## Task details
Copy exactly the lines of the records below, and only those lines, beginning with the line that contains "16. A further" and ending with the line that contains "17. Weighing: counts, loads".

────

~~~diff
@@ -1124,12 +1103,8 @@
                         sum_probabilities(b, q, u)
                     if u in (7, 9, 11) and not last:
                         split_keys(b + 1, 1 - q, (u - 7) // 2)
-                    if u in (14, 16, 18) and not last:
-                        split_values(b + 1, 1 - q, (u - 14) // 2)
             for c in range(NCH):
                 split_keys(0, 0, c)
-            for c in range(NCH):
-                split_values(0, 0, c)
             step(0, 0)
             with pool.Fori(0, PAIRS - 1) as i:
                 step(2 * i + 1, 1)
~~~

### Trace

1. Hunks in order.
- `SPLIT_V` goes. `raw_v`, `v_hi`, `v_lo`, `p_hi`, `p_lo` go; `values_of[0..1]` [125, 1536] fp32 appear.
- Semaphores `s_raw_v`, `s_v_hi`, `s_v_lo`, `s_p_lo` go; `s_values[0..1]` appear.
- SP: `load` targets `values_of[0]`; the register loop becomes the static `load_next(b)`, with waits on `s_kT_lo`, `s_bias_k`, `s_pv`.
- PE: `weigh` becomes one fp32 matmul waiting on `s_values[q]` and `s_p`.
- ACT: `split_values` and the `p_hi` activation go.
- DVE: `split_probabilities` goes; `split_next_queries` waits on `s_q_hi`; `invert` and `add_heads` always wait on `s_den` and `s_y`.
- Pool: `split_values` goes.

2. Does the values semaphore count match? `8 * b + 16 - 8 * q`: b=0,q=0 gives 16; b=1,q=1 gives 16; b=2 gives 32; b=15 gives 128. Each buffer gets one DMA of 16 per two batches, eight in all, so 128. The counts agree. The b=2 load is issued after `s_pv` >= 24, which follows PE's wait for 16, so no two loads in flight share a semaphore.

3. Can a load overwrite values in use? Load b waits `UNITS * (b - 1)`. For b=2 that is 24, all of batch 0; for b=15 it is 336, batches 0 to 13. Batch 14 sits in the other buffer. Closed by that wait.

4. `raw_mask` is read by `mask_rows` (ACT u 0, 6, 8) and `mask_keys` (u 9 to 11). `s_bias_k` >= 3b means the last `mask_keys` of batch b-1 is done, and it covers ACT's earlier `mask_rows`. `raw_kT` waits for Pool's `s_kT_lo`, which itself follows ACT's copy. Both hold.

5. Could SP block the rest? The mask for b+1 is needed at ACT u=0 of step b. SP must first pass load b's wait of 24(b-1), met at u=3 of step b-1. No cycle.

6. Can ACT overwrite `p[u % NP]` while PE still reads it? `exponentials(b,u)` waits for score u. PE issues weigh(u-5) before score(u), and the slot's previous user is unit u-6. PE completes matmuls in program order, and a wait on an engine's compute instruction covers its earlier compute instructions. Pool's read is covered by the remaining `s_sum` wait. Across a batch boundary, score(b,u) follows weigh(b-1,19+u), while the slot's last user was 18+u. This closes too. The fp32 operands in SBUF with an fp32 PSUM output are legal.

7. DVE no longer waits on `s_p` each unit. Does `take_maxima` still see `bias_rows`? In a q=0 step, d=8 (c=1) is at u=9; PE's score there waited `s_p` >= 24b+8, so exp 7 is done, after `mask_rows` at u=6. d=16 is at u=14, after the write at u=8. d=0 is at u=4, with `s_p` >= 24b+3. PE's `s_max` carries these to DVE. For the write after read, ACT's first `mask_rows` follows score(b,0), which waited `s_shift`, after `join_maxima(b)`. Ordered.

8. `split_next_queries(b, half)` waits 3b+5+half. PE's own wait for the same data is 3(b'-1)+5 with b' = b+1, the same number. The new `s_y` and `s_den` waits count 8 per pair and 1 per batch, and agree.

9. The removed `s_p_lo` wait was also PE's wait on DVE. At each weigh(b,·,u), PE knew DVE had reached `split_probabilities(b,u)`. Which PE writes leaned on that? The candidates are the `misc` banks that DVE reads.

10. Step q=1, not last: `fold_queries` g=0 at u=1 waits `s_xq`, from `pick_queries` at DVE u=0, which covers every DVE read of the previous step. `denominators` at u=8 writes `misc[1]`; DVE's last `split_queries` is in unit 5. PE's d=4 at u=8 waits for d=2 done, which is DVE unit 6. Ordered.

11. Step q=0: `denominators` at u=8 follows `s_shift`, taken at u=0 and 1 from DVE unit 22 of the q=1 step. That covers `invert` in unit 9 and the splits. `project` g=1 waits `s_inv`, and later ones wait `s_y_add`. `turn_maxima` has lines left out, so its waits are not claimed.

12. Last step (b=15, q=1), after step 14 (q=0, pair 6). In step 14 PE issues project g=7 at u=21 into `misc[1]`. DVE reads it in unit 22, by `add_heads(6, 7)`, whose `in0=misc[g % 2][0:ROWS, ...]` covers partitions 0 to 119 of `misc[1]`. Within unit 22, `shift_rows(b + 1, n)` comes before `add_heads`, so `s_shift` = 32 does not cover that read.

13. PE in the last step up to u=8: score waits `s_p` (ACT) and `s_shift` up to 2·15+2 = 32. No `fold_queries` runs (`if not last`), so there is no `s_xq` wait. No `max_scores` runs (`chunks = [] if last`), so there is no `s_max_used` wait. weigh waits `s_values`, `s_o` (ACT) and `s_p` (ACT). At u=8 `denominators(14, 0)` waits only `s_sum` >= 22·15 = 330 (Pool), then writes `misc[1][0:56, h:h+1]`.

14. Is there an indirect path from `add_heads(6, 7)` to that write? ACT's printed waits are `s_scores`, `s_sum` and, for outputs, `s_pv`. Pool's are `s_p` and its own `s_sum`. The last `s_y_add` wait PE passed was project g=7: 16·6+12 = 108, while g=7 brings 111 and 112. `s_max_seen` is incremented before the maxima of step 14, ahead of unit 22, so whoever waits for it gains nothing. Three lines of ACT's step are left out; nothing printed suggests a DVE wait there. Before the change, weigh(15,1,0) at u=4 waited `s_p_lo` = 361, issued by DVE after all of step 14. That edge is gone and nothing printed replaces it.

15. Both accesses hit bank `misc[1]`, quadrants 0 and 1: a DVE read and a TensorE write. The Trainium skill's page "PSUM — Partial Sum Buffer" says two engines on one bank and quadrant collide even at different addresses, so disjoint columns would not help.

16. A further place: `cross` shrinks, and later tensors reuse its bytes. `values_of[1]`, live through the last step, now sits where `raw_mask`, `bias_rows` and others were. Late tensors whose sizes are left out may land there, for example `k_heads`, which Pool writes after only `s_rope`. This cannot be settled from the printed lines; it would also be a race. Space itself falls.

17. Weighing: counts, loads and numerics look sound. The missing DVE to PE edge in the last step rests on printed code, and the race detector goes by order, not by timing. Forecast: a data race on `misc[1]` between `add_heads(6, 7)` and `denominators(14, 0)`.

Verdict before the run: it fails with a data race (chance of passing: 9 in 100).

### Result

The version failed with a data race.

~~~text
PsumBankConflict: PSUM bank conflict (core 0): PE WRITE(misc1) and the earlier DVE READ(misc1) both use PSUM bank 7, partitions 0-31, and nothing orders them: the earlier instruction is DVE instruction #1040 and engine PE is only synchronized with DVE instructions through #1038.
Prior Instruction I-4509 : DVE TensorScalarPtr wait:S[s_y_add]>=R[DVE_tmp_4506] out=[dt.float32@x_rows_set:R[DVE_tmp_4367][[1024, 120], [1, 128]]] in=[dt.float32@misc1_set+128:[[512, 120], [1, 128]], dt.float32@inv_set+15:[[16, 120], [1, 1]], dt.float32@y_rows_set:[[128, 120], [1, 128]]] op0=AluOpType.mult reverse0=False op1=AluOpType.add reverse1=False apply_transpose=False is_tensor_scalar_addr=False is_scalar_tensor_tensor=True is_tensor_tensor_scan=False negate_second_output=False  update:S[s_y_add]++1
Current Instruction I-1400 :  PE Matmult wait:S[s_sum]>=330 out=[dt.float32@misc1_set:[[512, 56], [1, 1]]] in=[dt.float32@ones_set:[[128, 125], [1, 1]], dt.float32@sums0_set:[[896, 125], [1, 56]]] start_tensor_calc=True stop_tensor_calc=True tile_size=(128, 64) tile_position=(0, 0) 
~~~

────

## Answer to this task
16. A further place: `cross` shrinks, and later tensors reuse its bytes. `values_of[1]`, live through the last step, now sits where `raw_mask`, `bias_rows` and others were. Late tensors whose sizes are left out may land there, for example `k_heads`, which Pool writes after only `s_rope`. This cannot be settled from the printed lines; it would also be a race. Space itself falls.

17. Weighing: counts, loads and numerics look sound. The missing DVE to PE edge in the last step rests on printed code, and the race detector goes by order, not by timing. Forecast: a data race on `misc[1]` between `add_heads(6, 7)` and `denominators(14, 0)`.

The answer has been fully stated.